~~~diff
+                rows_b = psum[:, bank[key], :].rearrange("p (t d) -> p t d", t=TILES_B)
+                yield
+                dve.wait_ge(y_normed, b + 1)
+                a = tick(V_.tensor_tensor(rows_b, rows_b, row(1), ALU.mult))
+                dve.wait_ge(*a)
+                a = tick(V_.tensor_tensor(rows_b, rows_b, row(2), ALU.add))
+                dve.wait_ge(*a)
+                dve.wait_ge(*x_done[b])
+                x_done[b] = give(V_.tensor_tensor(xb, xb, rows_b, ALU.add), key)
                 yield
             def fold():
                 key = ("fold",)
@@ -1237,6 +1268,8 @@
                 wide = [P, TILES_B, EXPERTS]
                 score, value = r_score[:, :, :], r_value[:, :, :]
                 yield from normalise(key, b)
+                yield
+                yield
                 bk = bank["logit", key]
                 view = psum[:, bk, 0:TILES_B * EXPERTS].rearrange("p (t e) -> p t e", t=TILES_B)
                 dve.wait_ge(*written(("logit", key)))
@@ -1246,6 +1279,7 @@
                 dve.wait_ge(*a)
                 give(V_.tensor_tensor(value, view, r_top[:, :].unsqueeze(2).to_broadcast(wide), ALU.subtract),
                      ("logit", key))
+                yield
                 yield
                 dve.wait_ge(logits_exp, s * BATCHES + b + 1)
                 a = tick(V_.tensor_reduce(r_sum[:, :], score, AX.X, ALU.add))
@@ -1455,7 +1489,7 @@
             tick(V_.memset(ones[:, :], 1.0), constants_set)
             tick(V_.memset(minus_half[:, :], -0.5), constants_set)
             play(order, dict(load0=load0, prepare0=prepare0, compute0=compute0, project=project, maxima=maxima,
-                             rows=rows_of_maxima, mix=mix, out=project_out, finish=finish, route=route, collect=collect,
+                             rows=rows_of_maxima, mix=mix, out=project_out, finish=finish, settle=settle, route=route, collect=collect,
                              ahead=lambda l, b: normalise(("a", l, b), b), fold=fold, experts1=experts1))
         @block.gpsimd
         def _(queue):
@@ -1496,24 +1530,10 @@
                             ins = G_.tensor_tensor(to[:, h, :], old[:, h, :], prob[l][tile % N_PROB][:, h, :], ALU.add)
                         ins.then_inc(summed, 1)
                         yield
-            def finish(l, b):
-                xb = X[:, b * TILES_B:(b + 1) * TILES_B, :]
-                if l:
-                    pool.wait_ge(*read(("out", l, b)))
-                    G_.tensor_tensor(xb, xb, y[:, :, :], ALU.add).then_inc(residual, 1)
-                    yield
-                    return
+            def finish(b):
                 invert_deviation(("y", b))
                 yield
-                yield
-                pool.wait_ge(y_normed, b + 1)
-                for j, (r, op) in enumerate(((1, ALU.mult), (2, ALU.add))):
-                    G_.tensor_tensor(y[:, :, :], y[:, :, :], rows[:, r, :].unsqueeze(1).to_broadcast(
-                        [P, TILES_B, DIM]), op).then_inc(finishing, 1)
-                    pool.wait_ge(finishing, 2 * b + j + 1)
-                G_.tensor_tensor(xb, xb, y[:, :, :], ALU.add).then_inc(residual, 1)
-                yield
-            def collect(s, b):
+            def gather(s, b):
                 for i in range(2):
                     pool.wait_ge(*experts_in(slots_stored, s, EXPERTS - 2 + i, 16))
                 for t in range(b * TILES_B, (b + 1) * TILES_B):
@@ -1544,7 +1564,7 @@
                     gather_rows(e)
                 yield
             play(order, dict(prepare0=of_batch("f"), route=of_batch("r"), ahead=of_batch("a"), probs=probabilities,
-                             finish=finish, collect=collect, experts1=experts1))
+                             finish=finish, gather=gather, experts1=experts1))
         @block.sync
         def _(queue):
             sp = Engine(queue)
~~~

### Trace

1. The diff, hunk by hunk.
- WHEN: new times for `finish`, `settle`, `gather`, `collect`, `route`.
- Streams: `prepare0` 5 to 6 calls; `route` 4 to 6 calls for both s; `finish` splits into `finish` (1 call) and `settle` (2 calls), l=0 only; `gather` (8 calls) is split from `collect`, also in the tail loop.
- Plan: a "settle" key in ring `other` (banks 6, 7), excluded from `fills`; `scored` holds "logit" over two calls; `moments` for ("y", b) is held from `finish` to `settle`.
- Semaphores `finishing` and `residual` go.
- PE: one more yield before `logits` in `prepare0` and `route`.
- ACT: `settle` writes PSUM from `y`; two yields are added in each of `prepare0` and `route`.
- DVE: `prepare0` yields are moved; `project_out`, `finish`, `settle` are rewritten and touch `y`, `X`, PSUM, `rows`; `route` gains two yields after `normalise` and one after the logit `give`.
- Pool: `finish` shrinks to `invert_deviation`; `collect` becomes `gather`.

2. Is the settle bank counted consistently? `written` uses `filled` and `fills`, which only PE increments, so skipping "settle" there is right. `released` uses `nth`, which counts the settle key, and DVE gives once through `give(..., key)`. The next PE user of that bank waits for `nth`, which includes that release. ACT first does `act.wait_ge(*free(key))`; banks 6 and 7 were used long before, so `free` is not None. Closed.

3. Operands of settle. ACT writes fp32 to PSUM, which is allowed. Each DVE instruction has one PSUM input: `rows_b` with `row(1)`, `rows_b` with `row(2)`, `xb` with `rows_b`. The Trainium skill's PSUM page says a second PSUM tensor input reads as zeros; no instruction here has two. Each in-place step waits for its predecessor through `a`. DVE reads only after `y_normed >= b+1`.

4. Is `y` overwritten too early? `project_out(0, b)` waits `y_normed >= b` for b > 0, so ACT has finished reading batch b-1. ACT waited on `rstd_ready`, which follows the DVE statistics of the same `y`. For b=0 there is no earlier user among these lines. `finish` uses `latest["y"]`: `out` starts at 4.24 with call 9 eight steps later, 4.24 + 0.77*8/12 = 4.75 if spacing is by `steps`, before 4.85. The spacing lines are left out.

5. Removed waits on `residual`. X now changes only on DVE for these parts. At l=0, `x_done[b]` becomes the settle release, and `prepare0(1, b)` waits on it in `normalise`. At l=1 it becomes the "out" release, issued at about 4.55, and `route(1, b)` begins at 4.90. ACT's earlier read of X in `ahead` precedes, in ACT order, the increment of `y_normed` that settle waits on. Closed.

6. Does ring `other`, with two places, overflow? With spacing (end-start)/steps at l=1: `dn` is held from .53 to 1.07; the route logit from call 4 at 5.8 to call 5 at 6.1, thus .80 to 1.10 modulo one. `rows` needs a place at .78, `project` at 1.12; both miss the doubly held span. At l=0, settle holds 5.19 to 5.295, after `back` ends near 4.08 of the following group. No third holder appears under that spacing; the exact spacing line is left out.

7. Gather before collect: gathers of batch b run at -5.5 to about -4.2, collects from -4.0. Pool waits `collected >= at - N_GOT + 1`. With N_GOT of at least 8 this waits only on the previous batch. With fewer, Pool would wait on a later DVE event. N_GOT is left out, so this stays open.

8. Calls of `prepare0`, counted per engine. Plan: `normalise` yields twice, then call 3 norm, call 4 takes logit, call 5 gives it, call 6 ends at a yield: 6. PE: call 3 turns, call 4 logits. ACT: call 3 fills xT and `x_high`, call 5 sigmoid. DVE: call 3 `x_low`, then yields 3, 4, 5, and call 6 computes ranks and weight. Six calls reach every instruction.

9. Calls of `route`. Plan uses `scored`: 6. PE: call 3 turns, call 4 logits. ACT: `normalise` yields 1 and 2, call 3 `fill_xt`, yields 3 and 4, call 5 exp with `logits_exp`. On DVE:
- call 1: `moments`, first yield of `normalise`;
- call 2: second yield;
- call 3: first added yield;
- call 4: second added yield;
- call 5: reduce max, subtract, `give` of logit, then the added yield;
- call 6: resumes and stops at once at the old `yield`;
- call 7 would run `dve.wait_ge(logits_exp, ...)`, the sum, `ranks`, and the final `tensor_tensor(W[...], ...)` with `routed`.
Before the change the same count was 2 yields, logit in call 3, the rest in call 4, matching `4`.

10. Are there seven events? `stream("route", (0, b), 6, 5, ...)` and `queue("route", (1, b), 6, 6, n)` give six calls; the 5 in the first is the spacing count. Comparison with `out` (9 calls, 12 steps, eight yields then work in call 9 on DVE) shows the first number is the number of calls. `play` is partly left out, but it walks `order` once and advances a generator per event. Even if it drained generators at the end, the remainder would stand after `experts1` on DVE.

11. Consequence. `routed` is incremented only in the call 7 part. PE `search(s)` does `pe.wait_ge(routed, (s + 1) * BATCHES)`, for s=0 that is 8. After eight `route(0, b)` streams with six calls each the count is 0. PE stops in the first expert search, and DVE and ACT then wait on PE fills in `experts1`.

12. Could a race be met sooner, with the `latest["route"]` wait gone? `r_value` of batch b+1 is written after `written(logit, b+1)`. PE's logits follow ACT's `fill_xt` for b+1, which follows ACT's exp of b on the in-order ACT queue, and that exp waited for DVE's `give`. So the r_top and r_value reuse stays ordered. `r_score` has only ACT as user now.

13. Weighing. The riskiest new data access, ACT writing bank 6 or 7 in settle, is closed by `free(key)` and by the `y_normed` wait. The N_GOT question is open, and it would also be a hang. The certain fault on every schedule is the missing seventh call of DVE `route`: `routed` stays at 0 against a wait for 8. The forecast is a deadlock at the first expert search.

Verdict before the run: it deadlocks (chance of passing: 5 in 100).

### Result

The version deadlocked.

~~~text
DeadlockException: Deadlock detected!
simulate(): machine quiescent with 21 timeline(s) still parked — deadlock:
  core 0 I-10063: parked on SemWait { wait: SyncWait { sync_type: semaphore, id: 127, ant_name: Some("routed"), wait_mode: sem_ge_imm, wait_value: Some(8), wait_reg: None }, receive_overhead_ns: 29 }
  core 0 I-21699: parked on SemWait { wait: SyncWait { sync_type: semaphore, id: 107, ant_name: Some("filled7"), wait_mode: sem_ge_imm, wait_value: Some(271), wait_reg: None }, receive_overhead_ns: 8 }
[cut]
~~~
━━━━━━━━
_Problem description_
Only the lines above starting with the one with "is incremented only" and going through the one with "core 0 I-10063: parked" are to be copied, word for word and with both ends kept.

_Exercise answer_
11. Consequence. `routed` is incremented only in the call 7 part. PE `search(s)` does `pe.wait_ge(routed, (s + 1) * BATCHES)`, for s=0 that is 8. After eight `route(0, b)` streams with six calls each the count is 0. PE stops in the first expert search, and DVE and ACT then wait on PE fills in `experts1`.

12. Could a race be met sooner, with the `latest["route"]` wait gone? `r_value` of batch b+1 is written after `written(logit, b+1)`. PE's logits follow ACT's `fill_xt` for b+1, which follows ACT's exp of b on the in-order ACT queue, and that exp waited for DVE's `give`. So the r_top and r_value reuse stays ordered. `r_score` has only ACT as user now.

13. Weighing. The riskiest new data access, ACT writing bank 6 or 7 in settle, is closed by `free(key)` and by the `y_normed` wait. The N_GOT question is open, and it would also be a hang. The certain fault on every schedule is the missing seventh call of DVE `route`: `routed` stays at 0 against a wait for 8. The forecast is a deadlock at the first expert search.

Verdict before the run: it deadlocks (chance of passing: 5 in 100).

### Result

The version deadlocked.

~~~text
DeadlockException: Deadlock detected!
simulate(): machine quiescent with 21 timeline(s) still parked — deadlock:
  core 0 I-10063: parked on SemWait { wait: SyncWait { sync_type: semaphore, id: 127, ant_name: Some("routed"), wait_mode: sem_ge_imm, wait_value: Some(8), wait_reg: None }, receive_overhead_ns: 29 }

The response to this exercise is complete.